For reasons that I won’t bother to explain here, I did manage to get into the garage, where I made myself comfortable on the stacked patio furniture and settled in to wait. For a few idle moments, I considered grabbing the rake and actually doing something productive with the time I had, but I was dressed in a skirt and heels and nylons for the award ceremony, and did I mention the full bladder? So I perched on the small tower of stacked lawn chairs, read my book and waited.

After about 20 minutes, I finished the book. I figured the boys would be home any minute anyway, so I opened the garage door (I had closed it partly to block the wind and partly to keep the neighbours from wondering what in the name of hell I was doing huddled and shivering on a stack of patio furniture in the garage dressed in my work clothes.)

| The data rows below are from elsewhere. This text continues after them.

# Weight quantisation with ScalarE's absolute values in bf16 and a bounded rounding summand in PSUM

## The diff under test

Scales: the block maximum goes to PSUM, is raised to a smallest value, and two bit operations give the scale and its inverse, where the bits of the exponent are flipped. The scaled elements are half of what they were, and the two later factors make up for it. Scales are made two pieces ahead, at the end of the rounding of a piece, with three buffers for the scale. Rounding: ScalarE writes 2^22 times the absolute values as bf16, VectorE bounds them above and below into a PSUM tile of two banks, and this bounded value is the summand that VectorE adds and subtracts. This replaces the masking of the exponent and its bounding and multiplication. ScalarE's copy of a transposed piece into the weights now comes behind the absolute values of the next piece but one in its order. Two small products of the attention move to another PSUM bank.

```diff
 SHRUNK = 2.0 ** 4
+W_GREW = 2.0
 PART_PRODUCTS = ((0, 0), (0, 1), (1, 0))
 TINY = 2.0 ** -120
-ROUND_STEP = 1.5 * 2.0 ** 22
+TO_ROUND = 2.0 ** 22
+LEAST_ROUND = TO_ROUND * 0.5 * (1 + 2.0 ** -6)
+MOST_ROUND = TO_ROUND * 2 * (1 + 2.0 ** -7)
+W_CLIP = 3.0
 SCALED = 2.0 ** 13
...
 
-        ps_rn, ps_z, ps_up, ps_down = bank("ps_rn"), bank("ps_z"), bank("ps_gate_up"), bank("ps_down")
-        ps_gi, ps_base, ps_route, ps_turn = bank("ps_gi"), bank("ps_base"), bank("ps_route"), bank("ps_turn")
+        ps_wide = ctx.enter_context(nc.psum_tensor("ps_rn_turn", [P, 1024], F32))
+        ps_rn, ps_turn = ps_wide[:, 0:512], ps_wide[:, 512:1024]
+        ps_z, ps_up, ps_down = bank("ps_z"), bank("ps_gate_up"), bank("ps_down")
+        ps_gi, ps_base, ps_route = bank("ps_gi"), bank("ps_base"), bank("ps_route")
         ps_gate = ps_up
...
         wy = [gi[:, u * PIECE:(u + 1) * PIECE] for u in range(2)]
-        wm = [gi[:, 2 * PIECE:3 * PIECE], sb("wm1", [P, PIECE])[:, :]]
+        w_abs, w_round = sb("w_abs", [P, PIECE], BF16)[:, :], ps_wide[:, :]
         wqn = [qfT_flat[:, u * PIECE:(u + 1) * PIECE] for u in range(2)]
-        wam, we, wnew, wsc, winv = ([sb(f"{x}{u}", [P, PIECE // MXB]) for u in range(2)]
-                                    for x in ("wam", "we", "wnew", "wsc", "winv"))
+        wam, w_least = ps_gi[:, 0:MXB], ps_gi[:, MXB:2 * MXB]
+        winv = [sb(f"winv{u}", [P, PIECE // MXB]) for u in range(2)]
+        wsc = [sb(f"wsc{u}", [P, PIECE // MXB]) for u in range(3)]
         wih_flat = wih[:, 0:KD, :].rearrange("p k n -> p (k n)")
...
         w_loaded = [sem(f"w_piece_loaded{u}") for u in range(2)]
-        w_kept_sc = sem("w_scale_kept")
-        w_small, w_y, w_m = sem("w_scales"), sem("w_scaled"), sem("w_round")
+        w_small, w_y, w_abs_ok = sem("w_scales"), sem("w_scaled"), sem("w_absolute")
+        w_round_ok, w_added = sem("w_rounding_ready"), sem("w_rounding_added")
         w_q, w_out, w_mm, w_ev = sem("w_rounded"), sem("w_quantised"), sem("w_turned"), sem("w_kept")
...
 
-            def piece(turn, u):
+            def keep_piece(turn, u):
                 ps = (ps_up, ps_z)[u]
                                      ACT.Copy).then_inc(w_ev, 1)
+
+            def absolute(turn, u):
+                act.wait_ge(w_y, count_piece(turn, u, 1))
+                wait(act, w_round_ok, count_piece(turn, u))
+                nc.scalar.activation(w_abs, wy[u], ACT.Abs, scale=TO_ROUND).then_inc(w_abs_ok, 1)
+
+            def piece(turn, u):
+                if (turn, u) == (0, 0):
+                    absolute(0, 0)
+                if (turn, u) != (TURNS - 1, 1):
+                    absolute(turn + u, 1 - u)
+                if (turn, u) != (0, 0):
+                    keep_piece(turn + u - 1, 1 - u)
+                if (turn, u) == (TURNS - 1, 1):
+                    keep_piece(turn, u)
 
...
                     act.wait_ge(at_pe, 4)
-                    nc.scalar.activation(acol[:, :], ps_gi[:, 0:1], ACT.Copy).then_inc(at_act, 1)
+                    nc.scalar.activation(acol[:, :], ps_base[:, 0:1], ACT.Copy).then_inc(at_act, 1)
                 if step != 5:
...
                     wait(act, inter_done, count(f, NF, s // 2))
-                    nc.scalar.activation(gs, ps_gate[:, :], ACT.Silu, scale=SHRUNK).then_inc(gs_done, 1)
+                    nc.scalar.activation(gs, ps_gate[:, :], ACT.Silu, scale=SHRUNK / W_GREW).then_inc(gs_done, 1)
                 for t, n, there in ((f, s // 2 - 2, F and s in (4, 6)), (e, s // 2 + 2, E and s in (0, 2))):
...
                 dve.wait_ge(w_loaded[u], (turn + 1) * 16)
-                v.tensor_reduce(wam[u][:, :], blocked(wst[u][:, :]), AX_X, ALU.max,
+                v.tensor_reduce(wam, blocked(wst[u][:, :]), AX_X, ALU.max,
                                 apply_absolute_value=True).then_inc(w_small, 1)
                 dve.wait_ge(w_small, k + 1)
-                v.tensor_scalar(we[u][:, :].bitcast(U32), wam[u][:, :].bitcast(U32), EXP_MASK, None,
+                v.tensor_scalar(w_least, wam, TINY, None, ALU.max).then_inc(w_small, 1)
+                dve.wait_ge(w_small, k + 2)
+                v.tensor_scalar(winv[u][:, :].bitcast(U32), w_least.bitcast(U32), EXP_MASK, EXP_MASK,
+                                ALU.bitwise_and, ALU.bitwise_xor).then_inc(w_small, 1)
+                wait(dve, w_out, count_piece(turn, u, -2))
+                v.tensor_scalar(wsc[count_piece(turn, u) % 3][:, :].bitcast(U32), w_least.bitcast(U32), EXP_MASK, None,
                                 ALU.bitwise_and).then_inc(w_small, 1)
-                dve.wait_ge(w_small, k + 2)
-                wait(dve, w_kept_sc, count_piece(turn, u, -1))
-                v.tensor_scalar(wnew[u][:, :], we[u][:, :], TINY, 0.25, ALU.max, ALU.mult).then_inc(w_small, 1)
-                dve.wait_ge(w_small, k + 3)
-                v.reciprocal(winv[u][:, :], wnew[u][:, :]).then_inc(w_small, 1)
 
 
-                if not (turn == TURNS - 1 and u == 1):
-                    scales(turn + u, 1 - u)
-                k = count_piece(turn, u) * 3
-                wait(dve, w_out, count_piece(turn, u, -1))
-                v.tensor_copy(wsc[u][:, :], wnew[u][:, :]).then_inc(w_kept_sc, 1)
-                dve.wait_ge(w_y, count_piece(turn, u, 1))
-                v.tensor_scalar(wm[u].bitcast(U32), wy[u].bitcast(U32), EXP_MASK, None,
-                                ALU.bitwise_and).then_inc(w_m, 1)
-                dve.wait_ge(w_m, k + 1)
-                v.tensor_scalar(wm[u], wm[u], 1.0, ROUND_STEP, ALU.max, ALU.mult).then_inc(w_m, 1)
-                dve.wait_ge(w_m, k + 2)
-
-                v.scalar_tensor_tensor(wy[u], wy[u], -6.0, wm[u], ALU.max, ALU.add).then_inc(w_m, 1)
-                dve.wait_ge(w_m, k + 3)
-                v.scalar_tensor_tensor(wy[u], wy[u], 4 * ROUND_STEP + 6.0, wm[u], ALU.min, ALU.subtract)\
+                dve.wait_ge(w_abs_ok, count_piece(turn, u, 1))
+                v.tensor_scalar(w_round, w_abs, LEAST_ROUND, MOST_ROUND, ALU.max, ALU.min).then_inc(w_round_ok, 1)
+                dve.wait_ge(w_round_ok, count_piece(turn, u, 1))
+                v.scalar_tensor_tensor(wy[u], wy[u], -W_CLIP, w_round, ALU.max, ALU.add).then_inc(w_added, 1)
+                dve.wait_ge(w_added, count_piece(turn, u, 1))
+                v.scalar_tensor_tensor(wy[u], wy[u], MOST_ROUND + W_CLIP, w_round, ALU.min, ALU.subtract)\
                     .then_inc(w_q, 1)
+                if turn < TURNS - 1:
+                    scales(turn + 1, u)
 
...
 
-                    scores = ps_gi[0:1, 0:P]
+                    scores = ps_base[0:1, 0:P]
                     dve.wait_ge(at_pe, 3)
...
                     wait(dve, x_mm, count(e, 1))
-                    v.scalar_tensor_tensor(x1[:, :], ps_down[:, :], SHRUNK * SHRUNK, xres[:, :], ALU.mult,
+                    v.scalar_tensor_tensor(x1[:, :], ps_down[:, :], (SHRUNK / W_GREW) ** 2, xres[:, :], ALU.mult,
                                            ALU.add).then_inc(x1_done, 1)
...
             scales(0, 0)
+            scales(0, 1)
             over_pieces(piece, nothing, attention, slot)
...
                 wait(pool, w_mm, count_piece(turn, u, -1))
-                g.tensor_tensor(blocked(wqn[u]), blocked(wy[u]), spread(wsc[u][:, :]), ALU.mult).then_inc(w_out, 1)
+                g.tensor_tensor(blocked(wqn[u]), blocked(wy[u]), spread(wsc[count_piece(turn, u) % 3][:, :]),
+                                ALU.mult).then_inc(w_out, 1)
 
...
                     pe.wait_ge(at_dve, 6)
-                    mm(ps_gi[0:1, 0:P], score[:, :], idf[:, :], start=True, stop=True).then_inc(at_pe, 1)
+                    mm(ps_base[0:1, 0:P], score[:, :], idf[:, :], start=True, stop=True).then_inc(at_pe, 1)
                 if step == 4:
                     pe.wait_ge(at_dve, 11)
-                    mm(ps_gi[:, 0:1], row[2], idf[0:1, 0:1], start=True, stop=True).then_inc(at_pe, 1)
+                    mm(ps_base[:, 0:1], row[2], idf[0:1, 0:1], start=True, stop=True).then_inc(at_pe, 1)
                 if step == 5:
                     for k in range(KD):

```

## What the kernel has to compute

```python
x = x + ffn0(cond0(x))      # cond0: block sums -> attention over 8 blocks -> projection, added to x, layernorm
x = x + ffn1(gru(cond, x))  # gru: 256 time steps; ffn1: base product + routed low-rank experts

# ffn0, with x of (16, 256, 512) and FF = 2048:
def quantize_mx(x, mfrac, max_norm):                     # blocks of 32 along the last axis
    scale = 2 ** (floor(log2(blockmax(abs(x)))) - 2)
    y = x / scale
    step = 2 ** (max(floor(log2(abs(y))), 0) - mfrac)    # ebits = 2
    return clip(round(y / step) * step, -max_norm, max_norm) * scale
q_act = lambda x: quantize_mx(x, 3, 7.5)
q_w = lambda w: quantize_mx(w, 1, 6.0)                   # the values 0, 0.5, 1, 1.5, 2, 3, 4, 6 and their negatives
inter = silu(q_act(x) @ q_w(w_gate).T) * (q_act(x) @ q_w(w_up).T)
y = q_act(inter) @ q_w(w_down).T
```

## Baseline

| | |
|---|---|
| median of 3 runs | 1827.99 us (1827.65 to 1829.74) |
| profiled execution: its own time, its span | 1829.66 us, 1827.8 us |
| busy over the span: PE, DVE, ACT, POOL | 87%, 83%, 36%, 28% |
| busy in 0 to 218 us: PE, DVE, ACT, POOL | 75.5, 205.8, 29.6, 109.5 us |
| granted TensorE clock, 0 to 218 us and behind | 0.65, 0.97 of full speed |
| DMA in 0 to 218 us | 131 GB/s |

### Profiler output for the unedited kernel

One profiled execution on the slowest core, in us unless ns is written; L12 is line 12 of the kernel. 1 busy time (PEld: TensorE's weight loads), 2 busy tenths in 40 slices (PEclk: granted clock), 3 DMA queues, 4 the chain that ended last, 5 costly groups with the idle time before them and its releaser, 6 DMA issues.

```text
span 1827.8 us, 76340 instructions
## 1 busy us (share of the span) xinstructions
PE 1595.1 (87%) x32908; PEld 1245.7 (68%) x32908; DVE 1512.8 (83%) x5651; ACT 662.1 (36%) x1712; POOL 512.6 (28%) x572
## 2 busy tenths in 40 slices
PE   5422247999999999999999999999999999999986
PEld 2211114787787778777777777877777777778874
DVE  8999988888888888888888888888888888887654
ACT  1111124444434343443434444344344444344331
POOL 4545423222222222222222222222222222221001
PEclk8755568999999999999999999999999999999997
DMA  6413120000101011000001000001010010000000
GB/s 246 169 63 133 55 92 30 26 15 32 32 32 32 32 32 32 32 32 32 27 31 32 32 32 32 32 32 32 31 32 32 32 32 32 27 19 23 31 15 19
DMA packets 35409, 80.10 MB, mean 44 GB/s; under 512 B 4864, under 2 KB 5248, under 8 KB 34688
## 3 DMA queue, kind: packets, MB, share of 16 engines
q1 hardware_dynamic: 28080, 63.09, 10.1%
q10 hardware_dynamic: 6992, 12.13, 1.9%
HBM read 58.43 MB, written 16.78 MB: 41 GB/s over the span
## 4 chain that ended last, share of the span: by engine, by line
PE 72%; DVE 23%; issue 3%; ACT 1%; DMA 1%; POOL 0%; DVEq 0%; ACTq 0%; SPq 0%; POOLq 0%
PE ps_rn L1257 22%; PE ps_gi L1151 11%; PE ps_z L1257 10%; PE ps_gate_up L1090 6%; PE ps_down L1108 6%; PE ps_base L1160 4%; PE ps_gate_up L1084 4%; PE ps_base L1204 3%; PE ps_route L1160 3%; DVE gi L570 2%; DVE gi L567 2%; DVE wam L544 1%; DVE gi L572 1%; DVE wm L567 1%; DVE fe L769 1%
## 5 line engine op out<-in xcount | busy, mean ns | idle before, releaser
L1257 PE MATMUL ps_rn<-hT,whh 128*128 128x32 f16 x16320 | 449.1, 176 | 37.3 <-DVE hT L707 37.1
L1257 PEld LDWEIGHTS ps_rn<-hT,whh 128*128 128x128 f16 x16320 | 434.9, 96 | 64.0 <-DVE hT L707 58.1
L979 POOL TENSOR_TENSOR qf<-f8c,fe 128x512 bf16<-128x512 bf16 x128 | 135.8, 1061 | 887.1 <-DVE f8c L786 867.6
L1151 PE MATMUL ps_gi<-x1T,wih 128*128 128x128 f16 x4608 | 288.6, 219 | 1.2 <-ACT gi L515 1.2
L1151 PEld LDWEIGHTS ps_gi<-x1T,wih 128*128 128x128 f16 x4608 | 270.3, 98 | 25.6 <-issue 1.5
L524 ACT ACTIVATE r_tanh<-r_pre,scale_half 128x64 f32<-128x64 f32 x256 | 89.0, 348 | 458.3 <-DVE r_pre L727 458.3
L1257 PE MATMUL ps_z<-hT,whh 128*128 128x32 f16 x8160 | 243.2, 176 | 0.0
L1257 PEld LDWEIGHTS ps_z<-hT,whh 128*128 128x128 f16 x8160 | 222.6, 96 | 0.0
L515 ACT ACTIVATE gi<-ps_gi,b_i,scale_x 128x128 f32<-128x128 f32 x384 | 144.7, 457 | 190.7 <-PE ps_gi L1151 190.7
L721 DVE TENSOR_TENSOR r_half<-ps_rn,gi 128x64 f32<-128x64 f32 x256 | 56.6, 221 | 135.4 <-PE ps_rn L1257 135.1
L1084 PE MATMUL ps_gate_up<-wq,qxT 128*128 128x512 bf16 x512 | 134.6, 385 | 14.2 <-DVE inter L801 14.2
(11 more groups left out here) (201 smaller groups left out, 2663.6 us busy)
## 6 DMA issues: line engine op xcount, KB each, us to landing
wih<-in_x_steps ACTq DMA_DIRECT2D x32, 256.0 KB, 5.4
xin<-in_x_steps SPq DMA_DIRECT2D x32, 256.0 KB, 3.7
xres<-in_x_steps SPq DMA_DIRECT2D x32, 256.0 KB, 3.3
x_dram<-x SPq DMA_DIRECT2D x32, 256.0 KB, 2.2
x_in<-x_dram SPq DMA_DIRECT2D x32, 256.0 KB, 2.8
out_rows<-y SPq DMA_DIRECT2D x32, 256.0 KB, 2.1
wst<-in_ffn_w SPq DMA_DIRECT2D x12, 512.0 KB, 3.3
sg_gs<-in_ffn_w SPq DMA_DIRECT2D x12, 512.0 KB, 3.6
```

For a long minute, I just looked out and blinked. A small part of my brain wondered idly exactly how long I had been in the garage and what weird time warp I might be experiencing. The lawn, the bench, the garden and the park across the street were covered with at least an inch of snow. For the first snow of the season to magically appear while I had my back ever-so-briefly turned was a little more than my sluggish brain could process.

Of course, the first snow also snarls traffic, and I began to sweat even as I shivered, wondering just how late Beloved might be in his hour-long drive home from the college in Quebec where he teaches. Luckily, he was most of the way home when the snowburst started, and I only had to pass another 15 minutes or so shifting unhappily on frozen toes on the porch beside the wilting and frosted jack-o-lanterns. I don’t think I’ve ever been so happy to see my boys pull into the driveway.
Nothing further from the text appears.